Sodium-ion battery chemistry was discovered as long ago as lithium-ion. Due to its higher energy density, lithium-ion was developed and launched commercially in the early 1990s, while Na-ion lagged far behind. ‘People have been looking seriously into sodium since only around 2010, I would say,’ says Magda Titirici, materials scientist at Imperial College London, who is developing carbonaceous material for Na-ion anodes using recycled organic waste. Li-ion and Na-ion battery chemistries share similarities, and manufacturers could tap similar processes to make Na-ion. The advantages of Na-ion are far cheaper sodium; no expensive cobalt in the cathode; and cheaper aluminium rather than copper for the current collector.
Titirici estimates that a sodium battery would be 40% cheaper than lithium-ion batteries, with the difference especially significant in cathode costs. ‘In another five years, sodium-ion batteries should be on the market for sure,’ she says. However, sodium-ion has similar cycling characteristics and capacity fade issues as lithium-ion, and arguably safety downsides too.

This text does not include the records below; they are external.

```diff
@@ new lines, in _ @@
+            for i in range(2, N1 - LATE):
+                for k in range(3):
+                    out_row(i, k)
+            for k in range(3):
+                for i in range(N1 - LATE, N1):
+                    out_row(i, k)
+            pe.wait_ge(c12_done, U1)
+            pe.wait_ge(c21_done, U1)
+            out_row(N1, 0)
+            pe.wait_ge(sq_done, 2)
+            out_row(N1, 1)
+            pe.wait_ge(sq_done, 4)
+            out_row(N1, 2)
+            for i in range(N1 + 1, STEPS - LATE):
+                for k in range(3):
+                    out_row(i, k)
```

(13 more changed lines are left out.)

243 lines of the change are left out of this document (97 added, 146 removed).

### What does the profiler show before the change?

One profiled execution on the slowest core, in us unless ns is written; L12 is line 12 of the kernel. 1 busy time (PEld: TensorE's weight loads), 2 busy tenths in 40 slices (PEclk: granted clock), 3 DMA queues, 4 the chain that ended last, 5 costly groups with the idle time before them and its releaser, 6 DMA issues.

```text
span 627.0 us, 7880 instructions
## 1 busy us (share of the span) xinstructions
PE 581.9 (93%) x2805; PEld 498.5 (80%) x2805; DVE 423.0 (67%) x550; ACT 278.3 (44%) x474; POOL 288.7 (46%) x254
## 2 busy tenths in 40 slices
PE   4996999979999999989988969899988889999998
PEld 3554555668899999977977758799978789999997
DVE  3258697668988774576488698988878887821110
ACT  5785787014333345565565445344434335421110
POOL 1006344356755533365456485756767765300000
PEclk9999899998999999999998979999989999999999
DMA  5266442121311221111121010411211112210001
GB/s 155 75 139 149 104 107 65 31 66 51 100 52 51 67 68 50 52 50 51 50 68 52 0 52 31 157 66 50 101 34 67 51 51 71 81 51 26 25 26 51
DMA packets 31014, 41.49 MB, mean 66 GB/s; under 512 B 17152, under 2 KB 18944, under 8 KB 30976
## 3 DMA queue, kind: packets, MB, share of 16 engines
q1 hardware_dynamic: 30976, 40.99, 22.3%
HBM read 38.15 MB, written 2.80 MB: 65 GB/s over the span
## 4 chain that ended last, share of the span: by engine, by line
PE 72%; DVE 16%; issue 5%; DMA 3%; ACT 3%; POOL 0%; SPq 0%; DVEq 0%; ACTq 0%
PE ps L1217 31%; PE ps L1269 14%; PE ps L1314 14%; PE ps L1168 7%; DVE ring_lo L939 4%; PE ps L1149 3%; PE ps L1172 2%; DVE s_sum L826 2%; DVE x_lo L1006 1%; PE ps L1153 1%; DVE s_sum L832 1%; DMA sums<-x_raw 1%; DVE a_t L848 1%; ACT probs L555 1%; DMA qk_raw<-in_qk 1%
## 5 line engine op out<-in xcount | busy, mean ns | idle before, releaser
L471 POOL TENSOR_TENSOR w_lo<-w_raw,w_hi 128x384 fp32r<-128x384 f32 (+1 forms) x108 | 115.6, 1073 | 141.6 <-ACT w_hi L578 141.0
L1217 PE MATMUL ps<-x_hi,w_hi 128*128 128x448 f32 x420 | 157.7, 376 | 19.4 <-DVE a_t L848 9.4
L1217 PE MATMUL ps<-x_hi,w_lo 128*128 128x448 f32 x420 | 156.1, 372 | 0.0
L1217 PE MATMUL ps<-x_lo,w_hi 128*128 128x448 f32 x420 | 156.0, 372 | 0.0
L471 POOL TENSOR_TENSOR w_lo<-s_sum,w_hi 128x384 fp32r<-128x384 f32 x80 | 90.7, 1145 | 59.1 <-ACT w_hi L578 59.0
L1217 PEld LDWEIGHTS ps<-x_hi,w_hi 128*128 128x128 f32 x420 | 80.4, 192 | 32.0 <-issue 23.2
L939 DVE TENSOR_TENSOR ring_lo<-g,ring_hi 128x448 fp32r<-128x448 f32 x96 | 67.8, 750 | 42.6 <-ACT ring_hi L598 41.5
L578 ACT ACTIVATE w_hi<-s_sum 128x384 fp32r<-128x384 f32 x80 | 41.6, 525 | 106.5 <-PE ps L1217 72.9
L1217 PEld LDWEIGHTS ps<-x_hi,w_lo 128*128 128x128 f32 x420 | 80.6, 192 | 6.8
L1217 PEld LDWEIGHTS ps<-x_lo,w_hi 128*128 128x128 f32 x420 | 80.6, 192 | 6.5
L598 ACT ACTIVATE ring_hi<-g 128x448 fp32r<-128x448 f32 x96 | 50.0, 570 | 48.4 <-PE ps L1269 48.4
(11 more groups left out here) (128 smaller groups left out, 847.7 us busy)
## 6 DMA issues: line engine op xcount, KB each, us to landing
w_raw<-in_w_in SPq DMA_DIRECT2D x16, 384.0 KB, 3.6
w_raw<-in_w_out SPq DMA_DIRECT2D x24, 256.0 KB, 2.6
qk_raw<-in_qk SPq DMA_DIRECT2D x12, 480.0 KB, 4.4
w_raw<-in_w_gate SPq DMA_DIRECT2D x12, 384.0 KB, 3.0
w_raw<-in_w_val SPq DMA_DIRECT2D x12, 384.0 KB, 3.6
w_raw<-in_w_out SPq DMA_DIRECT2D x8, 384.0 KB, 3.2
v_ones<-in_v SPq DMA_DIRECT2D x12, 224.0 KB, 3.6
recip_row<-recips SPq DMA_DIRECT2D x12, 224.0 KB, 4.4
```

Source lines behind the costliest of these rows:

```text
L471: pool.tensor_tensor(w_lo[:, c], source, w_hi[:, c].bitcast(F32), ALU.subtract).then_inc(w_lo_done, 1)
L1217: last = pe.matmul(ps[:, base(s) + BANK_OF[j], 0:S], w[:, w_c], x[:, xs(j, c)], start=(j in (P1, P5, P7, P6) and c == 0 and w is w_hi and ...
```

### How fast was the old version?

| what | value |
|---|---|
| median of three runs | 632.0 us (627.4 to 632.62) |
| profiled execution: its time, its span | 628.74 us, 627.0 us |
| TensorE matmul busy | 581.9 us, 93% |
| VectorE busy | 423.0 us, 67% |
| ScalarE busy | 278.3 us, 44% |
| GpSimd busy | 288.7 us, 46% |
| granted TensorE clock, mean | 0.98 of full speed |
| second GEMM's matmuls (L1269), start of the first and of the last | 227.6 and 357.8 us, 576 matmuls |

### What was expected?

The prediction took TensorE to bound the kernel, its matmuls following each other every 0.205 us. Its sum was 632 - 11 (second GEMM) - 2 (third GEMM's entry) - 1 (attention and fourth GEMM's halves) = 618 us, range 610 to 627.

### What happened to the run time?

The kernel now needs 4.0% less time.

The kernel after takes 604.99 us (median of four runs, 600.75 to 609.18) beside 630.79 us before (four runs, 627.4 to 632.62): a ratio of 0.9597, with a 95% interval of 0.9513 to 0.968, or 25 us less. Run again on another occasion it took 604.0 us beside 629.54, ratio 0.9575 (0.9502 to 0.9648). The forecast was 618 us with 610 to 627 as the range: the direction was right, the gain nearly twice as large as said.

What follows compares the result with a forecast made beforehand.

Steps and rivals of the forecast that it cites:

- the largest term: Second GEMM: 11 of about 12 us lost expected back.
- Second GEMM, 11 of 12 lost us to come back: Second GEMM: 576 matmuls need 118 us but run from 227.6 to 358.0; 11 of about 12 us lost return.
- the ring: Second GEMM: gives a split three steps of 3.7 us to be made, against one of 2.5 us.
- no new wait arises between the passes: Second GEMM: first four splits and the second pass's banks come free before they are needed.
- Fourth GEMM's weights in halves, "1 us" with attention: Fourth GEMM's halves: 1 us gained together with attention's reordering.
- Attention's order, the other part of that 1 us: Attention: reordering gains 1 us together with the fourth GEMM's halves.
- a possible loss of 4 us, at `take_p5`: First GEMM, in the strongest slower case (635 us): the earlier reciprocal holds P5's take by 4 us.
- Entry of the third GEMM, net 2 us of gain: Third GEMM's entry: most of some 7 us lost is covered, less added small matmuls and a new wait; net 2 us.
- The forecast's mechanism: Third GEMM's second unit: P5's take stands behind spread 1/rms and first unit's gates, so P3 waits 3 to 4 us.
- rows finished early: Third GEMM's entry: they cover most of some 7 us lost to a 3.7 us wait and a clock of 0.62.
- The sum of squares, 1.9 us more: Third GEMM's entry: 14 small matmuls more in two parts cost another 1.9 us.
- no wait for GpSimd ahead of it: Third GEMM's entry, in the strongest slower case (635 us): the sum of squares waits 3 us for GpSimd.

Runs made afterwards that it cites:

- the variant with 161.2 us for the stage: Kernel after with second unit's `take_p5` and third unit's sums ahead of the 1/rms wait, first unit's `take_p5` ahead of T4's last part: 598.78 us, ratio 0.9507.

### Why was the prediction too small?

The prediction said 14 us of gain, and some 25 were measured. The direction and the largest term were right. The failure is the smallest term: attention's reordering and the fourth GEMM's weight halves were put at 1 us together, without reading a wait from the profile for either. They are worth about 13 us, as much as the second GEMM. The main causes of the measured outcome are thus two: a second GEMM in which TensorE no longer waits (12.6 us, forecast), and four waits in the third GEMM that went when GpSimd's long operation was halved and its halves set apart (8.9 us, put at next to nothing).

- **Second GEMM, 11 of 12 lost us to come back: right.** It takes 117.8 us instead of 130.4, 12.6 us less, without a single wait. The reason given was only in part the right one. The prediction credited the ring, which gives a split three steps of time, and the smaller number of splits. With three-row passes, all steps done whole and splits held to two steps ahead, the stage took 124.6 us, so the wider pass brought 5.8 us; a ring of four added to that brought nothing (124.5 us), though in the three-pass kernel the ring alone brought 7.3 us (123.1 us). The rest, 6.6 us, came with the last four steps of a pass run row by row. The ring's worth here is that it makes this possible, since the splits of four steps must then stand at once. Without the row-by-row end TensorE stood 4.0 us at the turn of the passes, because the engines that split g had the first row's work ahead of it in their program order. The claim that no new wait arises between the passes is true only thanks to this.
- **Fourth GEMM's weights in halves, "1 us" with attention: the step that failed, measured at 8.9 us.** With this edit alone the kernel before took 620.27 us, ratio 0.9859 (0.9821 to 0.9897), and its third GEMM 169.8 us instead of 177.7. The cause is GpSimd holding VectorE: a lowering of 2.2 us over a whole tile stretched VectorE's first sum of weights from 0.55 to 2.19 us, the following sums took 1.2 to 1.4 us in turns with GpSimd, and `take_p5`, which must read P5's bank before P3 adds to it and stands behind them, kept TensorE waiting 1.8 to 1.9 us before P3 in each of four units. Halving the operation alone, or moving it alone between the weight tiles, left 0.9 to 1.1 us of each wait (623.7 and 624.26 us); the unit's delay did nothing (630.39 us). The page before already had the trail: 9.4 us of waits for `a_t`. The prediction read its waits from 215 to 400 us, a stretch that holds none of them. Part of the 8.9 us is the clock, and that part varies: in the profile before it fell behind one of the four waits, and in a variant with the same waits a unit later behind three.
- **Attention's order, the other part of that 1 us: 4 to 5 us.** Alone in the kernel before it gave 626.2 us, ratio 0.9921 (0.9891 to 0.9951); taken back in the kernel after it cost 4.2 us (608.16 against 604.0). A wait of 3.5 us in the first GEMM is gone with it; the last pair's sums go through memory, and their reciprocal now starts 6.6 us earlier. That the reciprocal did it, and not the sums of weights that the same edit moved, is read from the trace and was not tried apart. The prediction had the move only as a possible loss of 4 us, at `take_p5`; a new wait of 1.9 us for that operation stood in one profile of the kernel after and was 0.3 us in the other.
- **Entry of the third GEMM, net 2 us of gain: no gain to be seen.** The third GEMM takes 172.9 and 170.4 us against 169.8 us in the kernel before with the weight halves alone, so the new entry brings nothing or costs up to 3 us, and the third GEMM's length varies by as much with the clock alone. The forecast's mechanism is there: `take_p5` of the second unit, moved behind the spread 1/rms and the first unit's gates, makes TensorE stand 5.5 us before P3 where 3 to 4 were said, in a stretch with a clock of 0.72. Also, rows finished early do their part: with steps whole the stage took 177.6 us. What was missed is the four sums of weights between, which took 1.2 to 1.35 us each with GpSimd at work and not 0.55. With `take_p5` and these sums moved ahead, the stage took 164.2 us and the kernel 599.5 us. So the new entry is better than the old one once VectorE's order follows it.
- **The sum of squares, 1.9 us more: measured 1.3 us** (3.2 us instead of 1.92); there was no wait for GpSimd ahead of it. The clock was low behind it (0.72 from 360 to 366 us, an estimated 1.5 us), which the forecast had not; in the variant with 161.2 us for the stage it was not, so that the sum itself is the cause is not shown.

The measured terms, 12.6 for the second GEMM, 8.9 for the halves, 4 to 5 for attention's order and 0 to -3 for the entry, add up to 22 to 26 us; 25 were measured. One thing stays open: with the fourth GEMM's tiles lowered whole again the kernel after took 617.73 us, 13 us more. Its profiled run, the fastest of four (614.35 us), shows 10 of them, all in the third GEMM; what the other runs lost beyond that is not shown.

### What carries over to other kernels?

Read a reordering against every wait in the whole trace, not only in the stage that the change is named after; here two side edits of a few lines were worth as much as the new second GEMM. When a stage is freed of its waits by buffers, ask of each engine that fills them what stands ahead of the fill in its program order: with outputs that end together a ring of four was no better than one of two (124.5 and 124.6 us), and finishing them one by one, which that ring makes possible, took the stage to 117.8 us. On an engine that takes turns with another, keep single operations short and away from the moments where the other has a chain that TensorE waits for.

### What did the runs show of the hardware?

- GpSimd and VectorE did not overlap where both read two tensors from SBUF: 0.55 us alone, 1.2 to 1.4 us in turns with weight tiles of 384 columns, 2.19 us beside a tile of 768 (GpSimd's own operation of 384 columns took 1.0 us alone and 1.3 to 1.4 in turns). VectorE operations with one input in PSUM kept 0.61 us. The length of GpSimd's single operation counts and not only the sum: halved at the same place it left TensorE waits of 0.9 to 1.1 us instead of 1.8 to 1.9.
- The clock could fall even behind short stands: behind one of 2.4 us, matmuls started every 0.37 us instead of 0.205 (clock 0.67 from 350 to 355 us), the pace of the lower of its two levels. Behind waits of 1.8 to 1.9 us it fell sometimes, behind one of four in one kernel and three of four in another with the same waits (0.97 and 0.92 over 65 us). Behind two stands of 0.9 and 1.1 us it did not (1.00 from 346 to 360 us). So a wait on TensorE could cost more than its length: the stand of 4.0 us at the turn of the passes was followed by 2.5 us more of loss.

UK firm Faradion has a prototype sodium ion battery that it says can deliver lithium-ion performance at lead-acid prices. The cells boast an energy density above 140Wh/kg, while Li-ion range from 100 to 250Wh/kg. For now, Na-ion batteries last for more than 2000 cycles, compared with ca 300 cycles for lead acid, and over 3000 cycles for Li-ion. ‘In future we want a sodium ion battery having 300Wh/kg and 5000 cycles, ideally,’ says Titirici.
Today, lithium-ion is popular for short-term energy storage, rather than for five hours to days timescales, and there is no commercial incentive for storing energy longer than lithium-ion’s zone of comfort. ‘But all the forecasts suggest that a market will emerge for long-term energy storage over time,’ says Brandon. ‘We need alternative chemistries, and ‘the more mixture of technologies the better,’ Titirici says.